WHAT NEEDS TO BE DONE:
Exactly and only the lines from the one with "Where matmuls use" through the end of the listing are to be transcribed, both ends included.

SUPPLIED MATERIAL:
►

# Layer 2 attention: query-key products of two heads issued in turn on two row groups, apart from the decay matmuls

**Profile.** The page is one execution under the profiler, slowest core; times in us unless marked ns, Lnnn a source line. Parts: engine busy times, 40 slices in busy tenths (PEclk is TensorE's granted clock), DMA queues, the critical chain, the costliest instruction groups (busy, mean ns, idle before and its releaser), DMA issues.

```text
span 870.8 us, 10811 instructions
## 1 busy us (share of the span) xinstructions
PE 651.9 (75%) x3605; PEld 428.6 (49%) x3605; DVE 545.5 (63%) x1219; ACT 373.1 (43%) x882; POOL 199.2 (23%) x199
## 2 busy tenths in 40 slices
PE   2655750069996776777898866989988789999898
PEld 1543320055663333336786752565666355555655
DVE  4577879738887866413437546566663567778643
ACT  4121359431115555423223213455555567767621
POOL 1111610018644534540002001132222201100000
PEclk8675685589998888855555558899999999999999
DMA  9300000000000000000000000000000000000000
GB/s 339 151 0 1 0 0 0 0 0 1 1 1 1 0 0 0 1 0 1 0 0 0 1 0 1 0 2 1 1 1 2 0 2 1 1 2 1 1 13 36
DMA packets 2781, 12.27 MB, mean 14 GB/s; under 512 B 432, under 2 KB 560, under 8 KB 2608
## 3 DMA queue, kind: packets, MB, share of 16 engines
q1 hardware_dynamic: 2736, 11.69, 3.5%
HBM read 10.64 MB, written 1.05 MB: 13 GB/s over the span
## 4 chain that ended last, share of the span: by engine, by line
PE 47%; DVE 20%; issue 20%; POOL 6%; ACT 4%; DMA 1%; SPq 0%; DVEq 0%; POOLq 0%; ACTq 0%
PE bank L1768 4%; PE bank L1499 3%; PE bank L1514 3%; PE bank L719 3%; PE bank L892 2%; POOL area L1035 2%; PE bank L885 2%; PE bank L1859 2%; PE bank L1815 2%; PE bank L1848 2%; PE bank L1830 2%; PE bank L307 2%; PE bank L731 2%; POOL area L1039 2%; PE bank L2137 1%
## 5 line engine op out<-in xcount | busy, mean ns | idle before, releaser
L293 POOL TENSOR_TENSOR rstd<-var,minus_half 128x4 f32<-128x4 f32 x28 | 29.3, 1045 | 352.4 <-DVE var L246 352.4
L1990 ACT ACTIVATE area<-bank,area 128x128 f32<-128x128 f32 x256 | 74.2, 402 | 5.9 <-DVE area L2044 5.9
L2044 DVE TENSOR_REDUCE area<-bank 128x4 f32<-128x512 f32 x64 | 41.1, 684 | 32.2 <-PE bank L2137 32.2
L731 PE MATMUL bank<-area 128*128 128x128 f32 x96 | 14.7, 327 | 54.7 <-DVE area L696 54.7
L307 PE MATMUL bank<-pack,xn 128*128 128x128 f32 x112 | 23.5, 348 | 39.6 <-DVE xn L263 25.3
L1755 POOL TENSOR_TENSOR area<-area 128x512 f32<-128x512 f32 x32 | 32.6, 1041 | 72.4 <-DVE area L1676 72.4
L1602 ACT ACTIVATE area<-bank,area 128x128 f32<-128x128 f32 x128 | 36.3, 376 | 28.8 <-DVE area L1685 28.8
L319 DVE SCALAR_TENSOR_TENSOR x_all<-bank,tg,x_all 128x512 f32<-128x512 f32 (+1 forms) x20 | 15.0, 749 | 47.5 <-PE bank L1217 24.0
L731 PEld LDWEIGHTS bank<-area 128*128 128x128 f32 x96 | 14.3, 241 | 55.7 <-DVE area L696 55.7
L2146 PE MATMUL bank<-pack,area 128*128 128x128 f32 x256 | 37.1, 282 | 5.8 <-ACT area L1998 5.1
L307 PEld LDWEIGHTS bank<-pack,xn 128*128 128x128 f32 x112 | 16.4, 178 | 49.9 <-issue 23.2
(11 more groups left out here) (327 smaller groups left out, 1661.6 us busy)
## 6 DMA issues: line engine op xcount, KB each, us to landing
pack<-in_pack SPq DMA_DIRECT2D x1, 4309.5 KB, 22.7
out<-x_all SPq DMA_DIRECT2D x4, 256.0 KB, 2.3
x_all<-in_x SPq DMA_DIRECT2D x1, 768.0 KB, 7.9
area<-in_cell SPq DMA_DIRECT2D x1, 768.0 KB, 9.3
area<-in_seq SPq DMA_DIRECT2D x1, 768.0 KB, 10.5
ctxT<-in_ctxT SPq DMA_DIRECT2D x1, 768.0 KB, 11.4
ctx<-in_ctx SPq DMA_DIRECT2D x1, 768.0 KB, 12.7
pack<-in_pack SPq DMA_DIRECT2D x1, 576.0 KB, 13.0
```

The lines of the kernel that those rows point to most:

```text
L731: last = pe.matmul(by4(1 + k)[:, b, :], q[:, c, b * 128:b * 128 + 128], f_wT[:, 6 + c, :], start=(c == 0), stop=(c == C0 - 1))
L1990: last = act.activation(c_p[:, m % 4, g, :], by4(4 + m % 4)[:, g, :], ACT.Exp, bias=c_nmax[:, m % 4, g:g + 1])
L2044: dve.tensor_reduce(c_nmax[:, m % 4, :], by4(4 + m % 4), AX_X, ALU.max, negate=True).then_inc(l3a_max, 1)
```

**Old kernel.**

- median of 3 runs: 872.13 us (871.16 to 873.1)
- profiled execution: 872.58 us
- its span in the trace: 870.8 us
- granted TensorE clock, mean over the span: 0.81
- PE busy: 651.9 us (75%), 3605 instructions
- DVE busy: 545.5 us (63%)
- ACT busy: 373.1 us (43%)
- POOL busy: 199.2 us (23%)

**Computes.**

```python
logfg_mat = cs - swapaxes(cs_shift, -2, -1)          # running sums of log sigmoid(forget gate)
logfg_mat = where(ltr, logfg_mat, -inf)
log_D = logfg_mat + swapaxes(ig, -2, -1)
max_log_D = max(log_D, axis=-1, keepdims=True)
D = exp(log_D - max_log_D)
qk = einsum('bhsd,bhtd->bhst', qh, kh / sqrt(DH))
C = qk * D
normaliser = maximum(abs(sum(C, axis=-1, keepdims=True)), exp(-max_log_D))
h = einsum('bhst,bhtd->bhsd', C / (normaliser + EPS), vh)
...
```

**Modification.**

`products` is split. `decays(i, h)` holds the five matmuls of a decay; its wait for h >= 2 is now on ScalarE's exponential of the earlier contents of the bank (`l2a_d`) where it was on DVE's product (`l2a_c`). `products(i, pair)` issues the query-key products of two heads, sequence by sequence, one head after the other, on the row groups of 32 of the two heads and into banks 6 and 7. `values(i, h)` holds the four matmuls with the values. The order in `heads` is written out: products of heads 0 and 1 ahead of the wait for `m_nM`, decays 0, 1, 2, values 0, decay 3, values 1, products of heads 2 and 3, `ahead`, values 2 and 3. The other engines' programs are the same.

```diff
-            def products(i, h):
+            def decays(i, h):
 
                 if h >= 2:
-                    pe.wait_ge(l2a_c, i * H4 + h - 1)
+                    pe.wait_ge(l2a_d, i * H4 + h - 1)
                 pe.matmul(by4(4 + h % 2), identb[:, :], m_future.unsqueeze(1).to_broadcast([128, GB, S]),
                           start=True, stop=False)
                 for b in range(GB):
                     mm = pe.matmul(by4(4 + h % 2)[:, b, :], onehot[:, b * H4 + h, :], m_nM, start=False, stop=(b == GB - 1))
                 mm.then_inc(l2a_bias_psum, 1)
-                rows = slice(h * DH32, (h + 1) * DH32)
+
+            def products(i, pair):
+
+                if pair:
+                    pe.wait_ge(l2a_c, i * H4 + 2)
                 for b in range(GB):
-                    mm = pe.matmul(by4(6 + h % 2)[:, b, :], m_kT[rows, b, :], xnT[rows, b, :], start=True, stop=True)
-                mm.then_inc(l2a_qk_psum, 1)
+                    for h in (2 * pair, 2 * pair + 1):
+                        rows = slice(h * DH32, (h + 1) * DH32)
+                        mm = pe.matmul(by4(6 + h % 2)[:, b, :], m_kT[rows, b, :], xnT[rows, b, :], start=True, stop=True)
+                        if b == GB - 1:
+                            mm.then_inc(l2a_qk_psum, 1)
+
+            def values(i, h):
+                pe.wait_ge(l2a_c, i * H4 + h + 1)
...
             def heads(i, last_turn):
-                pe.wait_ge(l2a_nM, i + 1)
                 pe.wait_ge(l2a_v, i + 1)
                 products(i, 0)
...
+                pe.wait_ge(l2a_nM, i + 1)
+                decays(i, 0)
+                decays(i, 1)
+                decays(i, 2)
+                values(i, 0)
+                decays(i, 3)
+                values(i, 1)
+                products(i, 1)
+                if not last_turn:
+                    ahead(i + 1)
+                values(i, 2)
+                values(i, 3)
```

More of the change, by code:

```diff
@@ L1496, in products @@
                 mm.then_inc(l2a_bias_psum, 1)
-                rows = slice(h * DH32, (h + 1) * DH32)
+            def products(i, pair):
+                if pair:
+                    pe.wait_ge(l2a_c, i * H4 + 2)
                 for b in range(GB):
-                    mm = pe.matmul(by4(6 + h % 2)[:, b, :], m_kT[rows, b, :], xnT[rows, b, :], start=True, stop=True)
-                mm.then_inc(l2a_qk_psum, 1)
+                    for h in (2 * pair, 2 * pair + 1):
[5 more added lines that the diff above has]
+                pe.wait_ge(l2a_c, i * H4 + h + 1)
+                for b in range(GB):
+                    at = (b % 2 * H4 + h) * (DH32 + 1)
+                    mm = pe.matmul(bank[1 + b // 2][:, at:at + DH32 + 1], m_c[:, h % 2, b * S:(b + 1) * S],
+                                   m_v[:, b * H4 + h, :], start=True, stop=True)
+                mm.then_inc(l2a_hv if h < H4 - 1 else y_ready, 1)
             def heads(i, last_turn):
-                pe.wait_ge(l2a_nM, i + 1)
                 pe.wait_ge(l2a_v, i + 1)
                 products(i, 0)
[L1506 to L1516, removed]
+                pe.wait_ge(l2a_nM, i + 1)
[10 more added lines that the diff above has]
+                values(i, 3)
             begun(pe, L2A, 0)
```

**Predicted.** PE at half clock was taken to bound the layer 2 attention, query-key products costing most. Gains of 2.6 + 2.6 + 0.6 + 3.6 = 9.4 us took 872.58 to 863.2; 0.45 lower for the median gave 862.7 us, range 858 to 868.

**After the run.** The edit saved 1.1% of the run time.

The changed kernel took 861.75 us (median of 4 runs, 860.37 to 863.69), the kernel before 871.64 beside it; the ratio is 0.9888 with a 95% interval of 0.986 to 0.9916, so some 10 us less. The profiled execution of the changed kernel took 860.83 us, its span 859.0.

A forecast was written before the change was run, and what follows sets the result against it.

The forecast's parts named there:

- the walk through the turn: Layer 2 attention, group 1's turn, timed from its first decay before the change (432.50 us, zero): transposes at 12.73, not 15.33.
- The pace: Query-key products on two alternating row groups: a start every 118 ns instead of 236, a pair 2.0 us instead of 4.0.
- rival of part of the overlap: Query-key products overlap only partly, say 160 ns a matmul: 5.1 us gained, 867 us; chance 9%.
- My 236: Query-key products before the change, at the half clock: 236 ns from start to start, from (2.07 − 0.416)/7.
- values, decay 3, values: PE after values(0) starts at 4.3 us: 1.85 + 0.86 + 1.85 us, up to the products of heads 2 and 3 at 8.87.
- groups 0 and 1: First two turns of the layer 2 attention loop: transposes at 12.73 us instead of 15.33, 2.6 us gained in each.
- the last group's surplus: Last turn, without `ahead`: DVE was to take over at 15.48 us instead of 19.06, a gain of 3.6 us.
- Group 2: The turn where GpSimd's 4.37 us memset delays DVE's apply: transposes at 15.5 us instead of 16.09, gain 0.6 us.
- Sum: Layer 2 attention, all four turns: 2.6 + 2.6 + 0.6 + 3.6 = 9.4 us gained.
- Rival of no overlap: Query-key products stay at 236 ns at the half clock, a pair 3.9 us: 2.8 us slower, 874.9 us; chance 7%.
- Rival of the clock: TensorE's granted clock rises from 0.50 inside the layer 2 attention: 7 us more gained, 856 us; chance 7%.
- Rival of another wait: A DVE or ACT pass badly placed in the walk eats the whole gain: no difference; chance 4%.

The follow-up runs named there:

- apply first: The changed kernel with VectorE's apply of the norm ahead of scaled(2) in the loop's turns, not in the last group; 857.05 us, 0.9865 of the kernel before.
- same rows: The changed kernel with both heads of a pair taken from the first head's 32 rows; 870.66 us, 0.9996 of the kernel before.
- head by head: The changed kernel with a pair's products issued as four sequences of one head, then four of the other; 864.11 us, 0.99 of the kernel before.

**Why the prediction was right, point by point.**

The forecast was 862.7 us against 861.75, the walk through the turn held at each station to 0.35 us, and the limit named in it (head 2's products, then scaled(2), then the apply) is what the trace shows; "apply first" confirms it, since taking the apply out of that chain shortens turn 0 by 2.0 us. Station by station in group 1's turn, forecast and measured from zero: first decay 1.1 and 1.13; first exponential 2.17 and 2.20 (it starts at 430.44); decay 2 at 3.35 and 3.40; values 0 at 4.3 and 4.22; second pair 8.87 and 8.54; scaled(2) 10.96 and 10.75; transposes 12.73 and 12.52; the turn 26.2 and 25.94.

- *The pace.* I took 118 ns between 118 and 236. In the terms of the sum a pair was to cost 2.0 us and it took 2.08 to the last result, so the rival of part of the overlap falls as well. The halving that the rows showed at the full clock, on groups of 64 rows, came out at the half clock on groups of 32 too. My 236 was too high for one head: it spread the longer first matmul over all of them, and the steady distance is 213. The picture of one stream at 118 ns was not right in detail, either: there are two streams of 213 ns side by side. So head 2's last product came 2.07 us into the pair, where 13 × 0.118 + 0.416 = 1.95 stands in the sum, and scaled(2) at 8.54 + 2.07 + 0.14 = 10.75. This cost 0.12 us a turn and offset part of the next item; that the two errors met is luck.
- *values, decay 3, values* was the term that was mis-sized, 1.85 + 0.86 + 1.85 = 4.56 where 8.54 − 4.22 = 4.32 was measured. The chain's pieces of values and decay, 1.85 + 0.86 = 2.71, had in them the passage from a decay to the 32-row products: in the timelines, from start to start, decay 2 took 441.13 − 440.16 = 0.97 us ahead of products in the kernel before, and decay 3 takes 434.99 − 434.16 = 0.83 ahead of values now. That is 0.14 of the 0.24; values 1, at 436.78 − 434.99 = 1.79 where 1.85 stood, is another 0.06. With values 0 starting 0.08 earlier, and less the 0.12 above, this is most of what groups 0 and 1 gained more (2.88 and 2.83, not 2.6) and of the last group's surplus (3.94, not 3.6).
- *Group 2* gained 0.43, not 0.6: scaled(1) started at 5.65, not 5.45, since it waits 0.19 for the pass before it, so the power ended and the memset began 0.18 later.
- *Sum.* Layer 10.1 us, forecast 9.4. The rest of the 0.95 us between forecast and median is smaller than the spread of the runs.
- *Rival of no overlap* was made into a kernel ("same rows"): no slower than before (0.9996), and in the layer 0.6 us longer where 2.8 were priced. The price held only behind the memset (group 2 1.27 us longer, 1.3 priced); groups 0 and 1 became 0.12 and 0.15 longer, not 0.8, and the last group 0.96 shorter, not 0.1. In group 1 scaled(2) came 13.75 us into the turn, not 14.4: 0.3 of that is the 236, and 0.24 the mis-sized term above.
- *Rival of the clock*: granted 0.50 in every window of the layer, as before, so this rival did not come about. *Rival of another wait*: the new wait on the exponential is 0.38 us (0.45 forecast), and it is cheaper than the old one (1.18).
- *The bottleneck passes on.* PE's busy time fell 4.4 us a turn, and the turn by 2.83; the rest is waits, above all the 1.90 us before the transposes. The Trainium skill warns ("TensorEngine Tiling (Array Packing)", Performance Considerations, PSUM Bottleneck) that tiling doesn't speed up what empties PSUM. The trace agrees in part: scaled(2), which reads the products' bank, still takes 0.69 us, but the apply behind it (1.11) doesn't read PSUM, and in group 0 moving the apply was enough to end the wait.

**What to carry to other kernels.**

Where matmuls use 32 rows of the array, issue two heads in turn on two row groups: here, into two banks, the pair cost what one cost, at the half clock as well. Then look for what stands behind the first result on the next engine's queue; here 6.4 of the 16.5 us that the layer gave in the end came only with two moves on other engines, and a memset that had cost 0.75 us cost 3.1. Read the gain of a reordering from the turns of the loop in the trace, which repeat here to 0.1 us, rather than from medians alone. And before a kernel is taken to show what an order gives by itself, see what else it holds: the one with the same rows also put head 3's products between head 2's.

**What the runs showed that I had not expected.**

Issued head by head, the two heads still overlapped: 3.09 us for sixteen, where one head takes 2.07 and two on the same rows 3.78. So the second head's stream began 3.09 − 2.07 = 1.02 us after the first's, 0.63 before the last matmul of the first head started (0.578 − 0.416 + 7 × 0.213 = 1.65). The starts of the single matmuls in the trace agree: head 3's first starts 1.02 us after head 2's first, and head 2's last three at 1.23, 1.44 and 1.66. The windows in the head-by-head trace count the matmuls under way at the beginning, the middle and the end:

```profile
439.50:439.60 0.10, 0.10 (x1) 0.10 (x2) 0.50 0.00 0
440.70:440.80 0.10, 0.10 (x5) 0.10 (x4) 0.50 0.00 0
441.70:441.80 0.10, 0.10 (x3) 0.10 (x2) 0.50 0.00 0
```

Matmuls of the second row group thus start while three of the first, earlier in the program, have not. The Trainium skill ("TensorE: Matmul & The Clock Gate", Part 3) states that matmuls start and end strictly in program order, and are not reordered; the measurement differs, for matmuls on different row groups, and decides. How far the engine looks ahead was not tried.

◄

ANSWER TO THIS EXERCISE:
Where matmuls use 32 rows of the array, issue two heads in turn on two row groups: here, into two banks, the pair cost what one cost, at the half clock as well. Then look for what stands behind the first result on the next engine's queue; here 6.4 of the 16.5 us that the layer gave in the end came only with two moves on other engines, and a memset that had cost 0.75 us cost 3.1. Read the gain of a reordering from the turns of the loop in the trace, which repeat here to 0.1 us, rather than from medians alone. And before a kernel is taken to show what an order gives by itself, see what else it holds: the one with the same rows also put head 3's products between head 2's.

**What the runs showed that I had not expected.**

Issued head by head, the two heads still overlapped: 3.09 us for sixteen, where one head takes 2.07 and two on the same rows 3.78. So the second head's stream began 3.09 − 2.07 = 1.02 us after the first's, 0.63 before the last matmul of the first head started (0.578 − 0.416 + 7 × 0.213 = 1.65). The starts of the single matmuls in the trace agree: head 3's first starts 1.02 us after head 2's first, and head 2's last three at 1.23, 1.44 and 1.66. The windows in the head-by-head trace count the matmuls under way at the beginning, the middle and the end:

```profile
439.50:439.60 0.10, 0.10 (x1) 0.10 (x2) 0.50 0.00 0
440.70:440.80 0.10, 0.10 (x5) 0.10 (x4) 0.50 0.00 0
441.70:441.80 0.10, 0.10 (x3) 0.10 (x2) 0.50 0.00 0
```

Matmuls of the second row group thus start while three of the first, earlier in the program, have not. The Trainium skill ("TensorE: Matmul & The Clock Gate", Part 3) states that matmuls start and end strictly in program order, and are not reordered; the measurement differs, for matmuls on different row groups, and decides. How far the engine looks ahead was not tried.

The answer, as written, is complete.